Task objective:
As the lines appear below, please set them down exactly, starting at the first and finishing with the one containing "- The log1p".

Data for analysis:
* * * * * * * * *
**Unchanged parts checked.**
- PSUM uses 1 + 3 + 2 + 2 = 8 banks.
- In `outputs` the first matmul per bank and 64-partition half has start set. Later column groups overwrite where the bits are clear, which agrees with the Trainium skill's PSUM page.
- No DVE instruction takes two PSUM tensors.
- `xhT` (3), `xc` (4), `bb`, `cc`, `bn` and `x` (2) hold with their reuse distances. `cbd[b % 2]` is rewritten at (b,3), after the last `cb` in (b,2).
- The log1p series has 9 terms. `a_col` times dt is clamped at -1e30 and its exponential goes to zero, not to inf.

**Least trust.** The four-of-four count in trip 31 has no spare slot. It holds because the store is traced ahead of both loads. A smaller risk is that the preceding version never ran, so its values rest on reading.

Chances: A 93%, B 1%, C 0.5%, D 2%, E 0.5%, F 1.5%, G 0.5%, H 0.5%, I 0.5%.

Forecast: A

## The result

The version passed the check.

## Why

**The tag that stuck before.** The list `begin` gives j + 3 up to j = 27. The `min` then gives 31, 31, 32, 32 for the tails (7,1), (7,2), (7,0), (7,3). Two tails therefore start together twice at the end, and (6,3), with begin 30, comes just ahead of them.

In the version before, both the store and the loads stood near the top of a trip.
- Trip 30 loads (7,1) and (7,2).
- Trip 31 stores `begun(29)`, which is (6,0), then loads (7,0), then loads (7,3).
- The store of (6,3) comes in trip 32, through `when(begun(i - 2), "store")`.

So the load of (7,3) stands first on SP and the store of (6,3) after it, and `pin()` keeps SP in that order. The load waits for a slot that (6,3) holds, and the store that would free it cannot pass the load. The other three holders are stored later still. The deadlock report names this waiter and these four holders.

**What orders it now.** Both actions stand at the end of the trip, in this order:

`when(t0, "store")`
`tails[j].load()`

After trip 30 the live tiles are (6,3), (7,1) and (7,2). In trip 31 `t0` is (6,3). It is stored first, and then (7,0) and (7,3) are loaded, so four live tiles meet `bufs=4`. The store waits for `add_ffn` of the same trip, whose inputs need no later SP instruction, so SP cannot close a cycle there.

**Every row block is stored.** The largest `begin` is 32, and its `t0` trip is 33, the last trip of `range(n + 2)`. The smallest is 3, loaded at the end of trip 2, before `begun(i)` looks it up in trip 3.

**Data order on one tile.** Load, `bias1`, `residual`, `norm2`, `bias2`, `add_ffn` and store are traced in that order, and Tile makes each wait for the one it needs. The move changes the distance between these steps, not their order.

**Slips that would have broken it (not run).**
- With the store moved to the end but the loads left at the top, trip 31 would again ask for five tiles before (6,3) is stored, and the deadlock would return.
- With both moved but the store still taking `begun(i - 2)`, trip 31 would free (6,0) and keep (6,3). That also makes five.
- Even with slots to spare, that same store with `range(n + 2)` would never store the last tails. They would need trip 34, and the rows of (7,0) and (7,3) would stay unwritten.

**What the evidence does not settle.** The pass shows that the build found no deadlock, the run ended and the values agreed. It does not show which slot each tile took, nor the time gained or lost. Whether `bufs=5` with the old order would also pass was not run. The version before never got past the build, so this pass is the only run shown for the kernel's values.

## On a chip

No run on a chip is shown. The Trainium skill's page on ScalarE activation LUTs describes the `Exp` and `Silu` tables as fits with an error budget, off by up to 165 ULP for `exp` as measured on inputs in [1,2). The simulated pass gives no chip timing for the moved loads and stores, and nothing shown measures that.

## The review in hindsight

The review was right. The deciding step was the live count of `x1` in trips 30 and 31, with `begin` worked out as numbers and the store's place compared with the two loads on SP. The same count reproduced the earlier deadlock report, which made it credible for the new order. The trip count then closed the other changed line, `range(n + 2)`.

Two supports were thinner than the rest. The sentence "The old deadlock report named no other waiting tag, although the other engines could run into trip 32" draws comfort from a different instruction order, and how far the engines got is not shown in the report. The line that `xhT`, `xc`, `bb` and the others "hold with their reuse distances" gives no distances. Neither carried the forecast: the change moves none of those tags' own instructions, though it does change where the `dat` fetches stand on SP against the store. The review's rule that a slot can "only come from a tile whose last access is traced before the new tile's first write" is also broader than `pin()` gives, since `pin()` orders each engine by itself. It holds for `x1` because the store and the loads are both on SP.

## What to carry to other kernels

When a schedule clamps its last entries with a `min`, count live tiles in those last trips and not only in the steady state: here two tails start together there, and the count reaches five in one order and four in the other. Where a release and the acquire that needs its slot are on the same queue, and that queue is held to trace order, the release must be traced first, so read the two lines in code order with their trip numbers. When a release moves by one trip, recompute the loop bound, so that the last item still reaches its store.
* * * * * * * * *
Exercise answer:
**Unchanged parts checked.**
- PSUM uses 1 + 3 + 2 + 2 = 8 banks.
- In `outputs` the first matmul per bank and 64-partition half has start set. Later column groups overwrite where the bits are clear, which agrees with the Trainium skill's PSUM page.
- No DVE instruction takes two PSUM tensors.
- `xhT` (3), `xc` (4), `bb`, `cc`, `bn` and `x` (2) hold with their reuse distances. `cbd[b % 2]` is rewritten at (b,3), after the last `cb` in (b,2).
- The log1p series has 9 terms. `a_col` times dt is clamped at -1e30 and its exponential goes to zero, not to inf.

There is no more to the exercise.